(Task item)
Repeat word for word every line of the data below, from the first through the line containing "## The kernel before", and stop there.

(Recorded information)
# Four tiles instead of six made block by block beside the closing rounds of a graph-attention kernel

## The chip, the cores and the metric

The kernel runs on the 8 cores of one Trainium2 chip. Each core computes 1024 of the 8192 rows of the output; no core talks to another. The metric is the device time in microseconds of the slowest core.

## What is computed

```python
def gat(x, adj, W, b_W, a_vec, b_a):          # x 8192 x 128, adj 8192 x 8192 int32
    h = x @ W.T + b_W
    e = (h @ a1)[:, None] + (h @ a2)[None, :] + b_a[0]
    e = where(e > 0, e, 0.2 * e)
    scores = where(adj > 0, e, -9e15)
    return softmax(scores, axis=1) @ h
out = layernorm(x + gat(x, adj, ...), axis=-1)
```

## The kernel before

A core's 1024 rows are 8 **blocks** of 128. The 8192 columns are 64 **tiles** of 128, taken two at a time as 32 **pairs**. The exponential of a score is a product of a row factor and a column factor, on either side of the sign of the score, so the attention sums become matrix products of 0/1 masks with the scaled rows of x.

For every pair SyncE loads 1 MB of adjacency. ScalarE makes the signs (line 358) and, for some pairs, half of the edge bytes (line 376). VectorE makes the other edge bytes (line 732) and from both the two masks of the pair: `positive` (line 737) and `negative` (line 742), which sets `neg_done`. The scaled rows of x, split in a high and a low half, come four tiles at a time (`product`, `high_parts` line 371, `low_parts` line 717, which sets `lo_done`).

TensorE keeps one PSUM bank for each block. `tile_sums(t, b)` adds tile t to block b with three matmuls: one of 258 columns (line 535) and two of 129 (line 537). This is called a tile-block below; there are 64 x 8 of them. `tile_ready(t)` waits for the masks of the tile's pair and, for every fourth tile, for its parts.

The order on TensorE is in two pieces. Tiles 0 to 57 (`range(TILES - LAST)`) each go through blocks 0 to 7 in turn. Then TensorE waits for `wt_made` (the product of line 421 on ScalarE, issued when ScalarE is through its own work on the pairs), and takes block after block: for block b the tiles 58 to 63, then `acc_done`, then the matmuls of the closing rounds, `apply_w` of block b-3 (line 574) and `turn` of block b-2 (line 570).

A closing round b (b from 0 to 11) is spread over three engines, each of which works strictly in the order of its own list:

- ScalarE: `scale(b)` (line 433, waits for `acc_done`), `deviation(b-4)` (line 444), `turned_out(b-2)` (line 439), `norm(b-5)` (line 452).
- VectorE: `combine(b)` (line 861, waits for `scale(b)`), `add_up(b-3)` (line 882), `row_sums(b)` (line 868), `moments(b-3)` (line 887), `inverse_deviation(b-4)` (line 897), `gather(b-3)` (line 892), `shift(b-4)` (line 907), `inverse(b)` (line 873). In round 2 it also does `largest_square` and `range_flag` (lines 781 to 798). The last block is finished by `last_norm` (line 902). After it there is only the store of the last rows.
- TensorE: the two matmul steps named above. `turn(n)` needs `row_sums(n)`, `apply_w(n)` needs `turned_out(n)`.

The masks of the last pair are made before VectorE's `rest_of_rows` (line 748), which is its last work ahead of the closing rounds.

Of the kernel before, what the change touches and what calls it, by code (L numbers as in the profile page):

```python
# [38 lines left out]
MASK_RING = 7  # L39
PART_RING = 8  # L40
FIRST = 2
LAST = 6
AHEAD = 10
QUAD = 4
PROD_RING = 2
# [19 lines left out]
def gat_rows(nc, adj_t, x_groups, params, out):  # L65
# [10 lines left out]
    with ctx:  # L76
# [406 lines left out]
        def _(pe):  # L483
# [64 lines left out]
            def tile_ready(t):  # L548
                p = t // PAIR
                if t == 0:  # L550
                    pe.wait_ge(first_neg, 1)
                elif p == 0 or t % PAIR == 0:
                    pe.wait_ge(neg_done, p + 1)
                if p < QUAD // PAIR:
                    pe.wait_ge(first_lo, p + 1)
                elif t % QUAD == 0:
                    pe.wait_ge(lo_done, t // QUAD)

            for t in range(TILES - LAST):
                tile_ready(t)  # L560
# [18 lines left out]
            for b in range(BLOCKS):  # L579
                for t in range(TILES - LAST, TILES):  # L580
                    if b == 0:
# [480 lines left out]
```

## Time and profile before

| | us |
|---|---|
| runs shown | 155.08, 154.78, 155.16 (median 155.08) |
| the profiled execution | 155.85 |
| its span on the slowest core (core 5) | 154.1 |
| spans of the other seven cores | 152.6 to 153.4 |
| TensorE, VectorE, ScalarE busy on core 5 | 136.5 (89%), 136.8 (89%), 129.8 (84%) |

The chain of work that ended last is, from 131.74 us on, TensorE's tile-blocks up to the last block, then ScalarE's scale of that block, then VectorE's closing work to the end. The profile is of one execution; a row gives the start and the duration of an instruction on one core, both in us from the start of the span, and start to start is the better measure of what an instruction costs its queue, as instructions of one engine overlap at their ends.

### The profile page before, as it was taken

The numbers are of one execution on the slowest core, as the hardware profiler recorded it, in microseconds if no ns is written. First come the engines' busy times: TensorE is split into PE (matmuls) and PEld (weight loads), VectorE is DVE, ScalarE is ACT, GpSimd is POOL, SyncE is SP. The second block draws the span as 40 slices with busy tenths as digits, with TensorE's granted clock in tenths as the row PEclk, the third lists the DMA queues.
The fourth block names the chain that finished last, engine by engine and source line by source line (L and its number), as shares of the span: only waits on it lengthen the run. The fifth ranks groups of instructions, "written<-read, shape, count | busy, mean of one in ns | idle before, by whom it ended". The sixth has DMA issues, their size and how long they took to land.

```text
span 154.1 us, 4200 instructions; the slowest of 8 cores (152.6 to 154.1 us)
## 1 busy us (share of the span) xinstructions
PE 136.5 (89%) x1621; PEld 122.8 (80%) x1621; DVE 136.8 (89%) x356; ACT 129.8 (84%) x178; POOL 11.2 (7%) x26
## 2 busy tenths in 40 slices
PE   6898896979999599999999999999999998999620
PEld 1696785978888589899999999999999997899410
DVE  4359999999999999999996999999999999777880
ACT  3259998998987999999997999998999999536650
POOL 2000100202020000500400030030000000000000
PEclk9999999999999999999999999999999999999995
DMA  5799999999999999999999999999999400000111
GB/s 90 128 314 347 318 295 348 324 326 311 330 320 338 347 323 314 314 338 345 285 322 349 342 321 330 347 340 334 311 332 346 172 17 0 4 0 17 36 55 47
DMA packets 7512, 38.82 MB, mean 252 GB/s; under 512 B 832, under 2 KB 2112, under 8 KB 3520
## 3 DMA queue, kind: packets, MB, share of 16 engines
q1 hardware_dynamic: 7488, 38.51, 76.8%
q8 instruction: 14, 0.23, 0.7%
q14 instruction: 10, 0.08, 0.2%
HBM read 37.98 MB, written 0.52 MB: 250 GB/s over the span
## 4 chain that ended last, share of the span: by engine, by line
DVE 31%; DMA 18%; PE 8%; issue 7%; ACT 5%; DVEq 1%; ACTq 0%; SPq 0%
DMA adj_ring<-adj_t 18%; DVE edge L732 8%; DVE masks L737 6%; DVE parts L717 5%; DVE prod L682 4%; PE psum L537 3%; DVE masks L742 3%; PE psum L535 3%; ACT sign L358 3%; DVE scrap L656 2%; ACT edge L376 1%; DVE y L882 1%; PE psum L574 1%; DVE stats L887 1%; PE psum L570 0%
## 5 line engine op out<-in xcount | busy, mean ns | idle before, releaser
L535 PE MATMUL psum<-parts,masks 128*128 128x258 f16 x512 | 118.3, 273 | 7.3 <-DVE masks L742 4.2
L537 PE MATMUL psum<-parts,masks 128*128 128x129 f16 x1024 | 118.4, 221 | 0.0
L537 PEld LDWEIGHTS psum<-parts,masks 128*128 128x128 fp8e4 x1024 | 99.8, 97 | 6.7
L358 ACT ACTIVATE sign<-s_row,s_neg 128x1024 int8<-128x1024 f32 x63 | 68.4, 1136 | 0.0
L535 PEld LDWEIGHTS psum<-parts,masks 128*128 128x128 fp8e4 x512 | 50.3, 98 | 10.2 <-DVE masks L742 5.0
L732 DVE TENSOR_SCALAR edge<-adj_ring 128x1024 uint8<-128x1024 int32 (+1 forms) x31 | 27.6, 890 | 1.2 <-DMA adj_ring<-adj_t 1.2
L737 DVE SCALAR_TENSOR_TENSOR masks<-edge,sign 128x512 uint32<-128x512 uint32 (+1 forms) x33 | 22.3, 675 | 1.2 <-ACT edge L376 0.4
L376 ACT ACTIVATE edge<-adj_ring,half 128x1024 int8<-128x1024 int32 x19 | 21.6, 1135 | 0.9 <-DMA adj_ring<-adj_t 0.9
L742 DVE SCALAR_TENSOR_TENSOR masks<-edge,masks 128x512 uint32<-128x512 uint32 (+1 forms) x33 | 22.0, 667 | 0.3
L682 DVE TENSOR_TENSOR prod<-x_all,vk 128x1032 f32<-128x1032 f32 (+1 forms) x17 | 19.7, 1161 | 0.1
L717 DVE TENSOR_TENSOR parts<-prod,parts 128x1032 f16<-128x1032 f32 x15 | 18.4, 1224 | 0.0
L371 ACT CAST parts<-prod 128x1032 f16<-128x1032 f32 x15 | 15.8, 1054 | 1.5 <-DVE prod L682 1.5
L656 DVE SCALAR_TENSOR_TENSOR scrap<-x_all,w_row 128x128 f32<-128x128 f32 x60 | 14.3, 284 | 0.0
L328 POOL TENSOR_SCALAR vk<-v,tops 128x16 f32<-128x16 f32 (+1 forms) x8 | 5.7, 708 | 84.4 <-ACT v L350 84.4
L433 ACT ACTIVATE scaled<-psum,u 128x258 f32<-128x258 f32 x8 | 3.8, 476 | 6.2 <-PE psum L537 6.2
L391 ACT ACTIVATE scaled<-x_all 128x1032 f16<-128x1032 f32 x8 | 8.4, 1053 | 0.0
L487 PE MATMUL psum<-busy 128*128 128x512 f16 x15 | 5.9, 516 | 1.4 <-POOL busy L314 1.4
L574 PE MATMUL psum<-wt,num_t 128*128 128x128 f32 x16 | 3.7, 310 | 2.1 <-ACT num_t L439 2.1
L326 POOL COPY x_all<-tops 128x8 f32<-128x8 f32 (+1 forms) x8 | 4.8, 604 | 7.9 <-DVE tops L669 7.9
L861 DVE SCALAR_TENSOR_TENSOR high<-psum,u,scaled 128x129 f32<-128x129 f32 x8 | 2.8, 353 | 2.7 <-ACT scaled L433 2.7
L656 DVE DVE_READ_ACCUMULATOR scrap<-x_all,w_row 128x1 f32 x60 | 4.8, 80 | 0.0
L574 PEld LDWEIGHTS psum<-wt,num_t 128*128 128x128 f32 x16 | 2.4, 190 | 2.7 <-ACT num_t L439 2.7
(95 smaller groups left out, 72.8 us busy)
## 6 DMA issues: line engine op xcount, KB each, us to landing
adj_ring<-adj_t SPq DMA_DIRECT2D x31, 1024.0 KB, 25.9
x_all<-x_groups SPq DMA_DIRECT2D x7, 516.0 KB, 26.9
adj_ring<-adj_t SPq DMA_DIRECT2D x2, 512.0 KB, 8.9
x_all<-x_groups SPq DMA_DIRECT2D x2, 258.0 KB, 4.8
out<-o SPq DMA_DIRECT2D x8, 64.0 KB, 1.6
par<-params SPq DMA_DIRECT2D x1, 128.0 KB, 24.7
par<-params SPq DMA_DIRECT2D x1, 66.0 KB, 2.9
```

(Your solution)
# Four tiles instead of six made block by block beside the closing rounds of a graph-attention kernel

## The chip, the cores and the metric

The kernel runs on the 8 cores of one Trainium2 chip. Each core computes 1024 of the 8192 rows of the output; no core talks to another. The metric is the device time in microseconds of the slowest core.

## What is computed

```python
def gat(x, adj, W, b_W, a_vec, b_a):          # x 8192 x 128, adj 8192 x 8192 int32
    h = x @ W.T + b_W
    e = (h @ a1)[:, None] + (h @ a2)[None, :] + b_a[0]
    e = where(e > 0, e, 0.2 * e)
    scores = where(adj > 0, e, -9e15)
    return softmax(scores, axis=1) @ h
out = layernorm(x + gat(x, adj, ...), axis=-1)
```

## The kernel before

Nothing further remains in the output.